Pod status Unknown after recreate

jhunt / k8s-boshrelease

A BOSH Release for deploying Kubernetes clusters

MIT License

13 stars 9 forks source link

Pod status Unknown after recreate #33

Closed tpoland closed 4 years ago

tpoland commented 4 years ago

After running bosh with the recreate directive for single VM k8s cluster the coredns pods and any pods deployed outside of the kube-system namespace have a status of "Unknown". Describing the pod shows a Stats of "Running" with a Container state of "Terminated" and an Event message status of "Pod sandbox changed, it will be killed and re-created.".

Terminating the affected pods results in a recovery of those pods.

tpoland commented 4 years ago

Upgrading the bosh deployment from a 1-node to a 2-node cluster also resulted in the same pod set failing.

Using a two-node k8s cluster fewer pods end up in an "Unknown" state, but the issue is still present.

tpoland commented 4 years ago

Upgrading from a 2-node to 3-node k8s cluster does not result in any pod failures. Issuing a recreate does still result in a small subset of pod failures.

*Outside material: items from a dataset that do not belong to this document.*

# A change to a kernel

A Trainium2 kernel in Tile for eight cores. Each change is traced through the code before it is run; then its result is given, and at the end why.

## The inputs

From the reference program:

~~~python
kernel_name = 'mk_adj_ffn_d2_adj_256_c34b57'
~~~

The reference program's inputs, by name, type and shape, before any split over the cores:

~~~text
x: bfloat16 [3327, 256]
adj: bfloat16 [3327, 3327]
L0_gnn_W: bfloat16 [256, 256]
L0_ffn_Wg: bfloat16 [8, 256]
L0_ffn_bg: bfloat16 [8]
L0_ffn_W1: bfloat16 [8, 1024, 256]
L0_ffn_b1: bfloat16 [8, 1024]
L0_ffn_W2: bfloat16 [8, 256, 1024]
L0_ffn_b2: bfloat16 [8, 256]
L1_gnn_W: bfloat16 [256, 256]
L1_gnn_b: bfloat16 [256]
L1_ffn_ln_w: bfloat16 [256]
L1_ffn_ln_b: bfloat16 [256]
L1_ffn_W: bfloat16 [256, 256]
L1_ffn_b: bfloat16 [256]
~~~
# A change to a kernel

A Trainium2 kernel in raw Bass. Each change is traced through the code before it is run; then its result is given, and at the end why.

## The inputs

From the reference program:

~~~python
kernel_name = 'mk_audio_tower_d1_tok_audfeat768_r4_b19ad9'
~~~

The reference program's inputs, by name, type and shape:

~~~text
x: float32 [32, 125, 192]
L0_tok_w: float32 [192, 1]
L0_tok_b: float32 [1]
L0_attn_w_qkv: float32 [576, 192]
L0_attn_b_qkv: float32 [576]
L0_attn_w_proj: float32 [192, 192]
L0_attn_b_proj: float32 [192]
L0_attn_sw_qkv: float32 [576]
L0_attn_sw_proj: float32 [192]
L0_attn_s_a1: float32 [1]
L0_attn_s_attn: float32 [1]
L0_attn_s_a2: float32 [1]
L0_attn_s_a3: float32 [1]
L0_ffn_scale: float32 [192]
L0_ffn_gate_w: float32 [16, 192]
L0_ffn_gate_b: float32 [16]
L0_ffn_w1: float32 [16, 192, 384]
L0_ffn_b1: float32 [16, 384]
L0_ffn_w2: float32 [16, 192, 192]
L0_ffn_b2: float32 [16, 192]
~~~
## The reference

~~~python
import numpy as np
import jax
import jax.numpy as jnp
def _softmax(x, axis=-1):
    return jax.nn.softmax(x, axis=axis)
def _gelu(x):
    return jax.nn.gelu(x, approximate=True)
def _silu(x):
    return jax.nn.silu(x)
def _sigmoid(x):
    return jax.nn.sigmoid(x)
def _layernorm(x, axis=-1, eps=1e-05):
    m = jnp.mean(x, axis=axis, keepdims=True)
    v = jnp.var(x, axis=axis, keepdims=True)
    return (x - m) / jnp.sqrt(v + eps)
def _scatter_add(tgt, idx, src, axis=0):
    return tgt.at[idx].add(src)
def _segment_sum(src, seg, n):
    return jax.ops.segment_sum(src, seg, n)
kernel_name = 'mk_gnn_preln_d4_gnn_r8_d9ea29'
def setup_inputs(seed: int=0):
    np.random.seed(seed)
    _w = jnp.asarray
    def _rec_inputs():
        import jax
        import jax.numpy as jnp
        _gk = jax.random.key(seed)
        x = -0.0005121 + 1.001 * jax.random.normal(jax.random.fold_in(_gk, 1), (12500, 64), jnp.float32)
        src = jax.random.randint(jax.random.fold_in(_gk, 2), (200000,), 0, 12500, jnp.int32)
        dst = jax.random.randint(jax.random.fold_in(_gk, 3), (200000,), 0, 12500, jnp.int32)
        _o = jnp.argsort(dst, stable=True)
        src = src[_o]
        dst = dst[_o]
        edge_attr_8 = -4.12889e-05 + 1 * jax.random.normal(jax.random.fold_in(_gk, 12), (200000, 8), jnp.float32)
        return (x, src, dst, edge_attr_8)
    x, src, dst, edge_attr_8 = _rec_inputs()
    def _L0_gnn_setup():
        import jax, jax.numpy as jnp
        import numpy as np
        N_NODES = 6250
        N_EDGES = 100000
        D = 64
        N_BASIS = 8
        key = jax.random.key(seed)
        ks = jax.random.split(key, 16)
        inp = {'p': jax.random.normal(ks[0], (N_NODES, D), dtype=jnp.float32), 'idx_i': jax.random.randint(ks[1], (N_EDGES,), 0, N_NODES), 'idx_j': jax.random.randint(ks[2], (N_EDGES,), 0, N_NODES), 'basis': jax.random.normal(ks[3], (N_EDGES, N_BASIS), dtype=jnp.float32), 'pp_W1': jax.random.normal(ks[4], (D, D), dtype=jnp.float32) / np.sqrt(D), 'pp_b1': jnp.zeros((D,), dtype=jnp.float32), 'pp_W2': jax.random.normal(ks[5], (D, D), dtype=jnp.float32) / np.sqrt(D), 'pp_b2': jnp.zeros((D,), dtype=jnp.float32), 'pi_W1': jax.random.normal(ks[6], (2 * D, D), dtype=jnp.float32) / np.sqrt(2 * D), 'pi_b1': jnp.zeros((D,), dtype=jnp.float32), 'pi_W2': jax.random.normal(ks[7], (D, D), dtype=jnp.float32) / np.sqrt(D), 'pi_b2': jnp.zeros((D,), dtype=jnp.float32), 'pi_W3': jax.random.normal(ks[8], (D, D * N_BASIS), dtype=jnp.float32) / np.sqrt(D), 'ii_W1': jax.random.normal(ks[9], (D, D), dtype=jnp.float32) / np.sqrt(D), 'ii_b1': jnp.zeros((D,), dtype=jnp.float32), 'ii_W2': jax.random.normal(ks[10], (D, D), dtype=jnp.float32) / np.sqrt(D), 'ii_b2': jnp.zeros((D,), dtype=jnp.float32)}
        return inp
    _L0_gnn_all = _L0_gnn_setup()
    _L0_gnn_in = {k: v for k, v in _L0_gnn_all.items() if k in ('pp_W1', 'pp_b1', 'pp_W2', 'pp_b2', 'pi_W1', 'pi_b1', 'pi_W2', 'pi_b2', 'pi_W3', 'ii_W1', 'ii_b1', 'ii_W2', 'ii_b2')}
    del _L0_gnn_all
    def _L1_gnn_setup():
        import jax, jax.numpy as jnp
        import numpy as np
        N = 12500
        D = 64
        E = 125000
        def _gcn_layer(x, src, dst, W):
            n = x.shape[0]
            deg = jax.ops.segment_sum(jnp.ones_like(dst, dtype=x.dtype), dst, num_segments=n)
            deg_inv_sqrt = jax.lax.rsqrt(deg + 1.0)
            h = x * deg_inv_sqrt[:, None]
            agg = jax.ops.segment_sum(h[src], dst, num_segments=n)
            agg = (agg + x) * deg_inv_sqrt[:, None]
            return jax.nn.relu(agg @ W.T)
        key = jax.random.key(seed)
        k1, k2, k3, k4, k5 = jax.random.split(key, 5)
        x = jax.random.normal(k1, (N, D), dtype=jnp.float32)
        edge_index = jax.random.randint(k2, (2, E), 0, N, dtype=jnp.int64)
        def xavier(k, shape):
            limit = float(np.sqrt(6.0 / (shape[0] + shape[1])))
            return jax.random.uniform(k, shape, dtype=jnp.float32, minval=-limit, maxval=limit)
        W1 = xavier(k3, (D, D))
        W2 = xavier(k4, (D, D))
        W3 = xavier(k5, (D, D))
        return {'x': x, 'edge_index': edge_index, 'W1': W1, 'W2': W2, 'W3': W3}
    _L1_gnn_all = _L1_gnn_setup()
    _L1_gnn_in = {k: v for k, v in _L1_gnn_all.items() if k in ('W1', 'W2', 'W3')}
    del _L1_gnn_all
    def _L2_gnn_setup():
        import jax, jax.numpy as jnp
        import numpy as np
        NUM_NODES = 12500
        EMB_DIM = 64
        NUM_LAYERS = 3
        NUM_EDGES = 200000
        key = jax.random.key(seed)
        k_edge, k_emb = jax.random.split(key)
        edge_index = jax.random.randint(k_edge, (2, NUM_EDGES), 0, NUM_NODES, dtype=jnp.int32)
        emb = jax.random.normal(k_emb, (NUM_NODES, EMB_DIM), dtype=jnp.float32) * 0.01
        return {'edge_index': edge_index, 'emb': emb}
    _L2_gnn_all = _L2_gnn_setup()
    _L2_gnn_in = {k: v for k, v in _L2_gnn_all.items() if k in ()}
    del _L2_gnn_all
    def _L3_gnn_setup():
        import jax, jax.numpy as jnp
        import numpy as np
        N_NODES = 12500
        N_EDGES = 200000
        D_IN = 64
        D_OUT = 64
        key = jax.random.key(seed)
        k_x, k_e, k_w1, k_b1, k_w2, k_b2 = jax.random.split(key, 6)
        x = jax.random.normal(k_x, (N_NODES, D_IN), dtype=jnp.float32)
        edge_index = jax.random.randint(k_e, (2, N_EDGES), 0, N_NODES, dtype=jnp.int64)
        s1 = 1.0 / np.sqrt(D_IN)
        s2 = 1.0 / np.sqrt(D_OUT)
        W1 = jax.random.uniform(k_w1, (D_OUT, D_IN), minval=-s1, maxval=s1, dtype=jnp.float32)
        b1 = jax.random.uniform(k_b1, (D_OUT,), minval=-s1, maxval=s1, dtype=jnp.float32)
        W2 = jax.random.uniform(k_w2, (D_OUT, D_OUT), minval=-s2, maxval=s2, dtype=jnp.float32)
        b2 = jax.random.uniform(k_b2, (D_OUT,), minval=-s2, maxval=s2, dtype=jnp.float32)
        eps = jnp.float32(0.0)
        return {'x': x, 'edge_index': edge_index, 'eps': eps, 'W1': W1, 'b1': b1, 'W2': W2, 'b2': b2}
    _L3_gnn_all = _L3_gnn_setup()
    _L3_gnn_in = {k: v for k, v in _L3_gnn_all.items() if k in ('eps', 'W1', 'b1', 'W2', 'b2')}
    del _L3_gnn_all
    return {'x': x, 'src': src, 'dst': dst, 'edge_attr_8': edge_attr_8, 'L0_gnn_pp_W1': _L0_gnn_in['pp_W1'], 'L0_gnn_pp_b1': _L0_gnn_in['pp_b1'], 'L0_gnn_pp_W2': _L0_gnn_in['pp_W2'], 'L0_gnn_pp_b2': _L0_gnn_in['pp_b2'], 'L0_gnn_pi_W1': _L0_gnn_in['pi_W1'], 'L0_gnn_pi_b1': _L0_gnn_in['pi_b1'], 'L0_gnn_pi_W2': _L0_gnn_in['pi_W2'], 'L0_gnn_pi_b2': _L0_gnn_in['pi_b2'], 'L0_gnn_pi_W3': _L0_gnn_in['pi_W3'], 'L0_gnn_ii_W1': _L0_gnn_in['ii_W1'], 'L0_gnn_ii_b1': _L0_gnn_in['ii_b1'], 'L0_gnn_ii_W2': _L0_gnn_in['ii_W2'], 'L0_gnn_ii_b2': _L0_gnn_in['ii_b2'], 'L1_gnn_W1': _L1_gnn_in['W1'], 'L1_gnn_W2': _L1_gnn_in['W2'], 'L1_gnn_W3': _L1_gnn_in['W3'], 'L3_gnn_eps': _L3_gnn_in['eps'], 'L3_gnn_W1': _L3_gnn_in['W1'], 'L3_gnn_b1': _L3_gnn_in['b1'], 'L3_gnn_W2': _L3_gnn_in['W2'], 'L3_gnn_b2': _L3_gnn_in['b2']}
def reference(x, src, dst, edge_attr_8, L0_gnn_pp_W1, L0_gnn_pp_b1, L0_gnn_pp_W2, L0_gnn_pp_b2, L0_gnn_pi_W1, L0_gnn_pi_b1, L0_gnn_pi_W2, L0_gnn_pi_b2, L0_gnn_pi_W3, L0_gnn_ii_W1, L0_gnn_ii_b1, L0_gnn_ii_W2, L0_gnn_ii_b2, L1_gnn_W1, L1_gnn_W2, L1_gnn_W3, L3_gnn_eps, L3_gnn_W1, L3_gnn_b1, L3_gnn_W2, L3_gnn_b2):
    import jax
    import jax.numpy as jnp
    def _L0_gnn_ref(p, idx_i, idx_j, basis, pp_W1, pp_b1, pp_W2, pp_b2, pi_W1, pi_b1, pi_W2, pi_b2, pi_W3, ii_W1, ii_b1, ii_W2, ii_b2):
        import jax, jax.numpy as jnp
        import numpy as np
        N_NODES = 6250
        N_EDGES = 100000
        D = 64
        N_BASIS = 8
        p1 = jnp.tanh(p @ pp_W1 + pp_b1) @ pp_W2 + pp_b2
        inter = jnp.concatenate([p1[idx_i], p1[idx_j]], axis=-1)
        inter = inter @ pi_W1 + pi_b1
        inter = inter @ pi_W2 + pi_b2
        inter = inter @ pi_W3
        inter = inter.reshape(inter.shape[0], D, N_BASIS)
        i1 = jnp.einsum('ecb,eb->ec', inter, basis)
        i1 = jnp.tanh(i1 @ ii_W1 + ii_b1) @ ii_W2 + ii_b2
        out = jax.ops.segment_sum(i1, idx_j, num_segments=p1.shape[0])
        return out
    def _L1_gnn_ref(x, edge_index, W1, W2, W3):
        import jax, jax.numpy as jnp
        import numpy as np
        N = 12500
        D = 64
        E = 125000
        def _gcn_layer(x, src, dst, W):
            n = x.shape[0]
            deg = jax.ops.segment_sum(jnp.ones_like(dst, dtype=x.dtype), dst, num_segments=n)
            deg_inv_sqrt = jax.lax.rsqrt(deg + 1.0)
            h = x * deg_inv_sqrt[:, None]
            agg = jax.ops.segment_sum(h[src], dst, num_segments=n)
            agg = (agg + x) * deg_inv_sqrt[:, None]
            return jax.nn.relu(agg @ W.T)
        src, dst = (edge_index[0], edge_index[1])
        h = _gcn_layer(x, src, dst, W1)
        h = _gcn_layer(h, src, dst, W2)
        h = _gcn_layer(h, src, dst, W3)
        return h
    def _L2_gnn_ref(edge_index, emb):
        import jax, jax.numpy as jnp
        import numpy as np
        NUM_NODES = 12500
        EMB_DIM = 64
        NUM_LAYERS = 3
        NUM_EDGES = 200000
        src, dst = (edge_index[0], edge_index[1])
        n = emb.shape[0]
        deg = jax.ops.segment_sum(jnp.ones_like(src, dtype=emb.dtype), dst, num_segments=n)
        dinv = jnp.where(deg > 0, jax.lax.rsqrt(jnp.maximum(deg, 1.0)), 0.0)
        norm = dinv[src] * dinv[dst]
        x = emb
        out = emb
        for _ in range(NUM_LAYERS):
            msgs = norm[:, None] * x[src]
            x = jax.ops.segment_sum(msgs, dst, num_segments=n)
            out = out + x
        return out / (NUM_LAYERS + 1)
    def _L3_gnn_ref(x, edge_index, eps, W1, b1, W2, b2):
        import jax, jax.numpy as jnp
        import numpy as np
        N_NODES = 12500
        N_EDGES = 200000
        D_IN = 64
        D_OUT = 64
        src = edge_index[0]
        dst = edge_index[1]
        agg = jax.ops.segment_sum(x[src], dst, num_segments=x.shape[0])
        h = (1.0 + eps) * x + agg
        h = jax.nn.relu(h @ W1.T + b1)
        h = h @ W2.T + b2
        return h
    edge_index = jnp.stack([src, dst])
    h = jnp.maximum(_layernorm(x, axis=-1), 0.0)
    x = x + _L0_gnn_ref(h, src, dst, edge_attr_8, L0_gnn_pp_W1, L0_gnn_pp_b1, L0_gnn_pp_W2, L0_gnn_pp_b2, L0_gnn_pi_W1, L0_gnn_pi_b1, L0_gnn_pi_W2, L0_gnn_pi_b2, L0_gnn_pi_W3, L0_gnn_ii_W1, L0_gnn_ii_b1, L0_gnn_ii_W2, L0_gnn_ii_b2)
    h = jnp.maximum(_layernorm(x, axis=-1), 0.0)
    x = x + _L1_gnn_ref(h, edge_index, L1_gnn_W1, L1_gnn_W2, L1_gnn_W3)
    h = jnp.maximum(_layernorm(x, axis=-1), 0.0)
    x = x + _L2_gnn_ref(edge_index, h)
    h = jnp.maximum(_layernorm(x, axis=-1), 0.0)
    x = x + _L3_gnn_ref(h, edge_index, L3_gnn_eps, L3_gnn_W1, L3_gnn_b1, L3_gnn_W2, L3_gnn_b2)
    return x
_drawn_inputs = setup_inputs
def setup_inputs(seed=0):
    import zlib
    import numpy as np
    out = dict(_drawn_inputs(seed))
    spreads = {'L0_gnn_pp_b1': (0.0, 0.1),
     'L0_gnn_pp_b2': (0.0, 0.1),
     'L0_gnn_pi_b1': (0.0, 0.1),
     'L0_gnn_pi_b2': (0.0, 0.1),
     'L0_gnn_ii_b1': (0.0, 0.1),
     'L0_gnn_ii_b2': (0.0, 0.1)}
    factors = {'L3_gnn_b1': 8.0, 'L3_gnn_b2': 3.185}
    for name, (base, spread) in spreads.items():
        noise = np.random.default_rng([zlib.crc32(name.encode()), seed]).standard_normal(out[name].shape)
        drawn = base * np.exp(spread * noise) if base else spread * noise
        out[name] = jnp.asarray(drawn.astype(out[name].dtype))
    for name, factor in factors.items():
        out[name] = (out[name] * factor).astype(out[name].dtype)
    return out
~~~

jhunt commented 4 years ago

Yeah, I think we need to start cordoning and draining nodes in a pre-stop. Curious how that will effect tinynetes, and whether or not we'll have to make that configurable...

jhunt commented 4 years ago

I think this is handled in #34, with a drain script. Take a look, and see what you think.

jhunt commented 4 years ago

The fixes in PR #34 will be available in the next (1.18.x) release.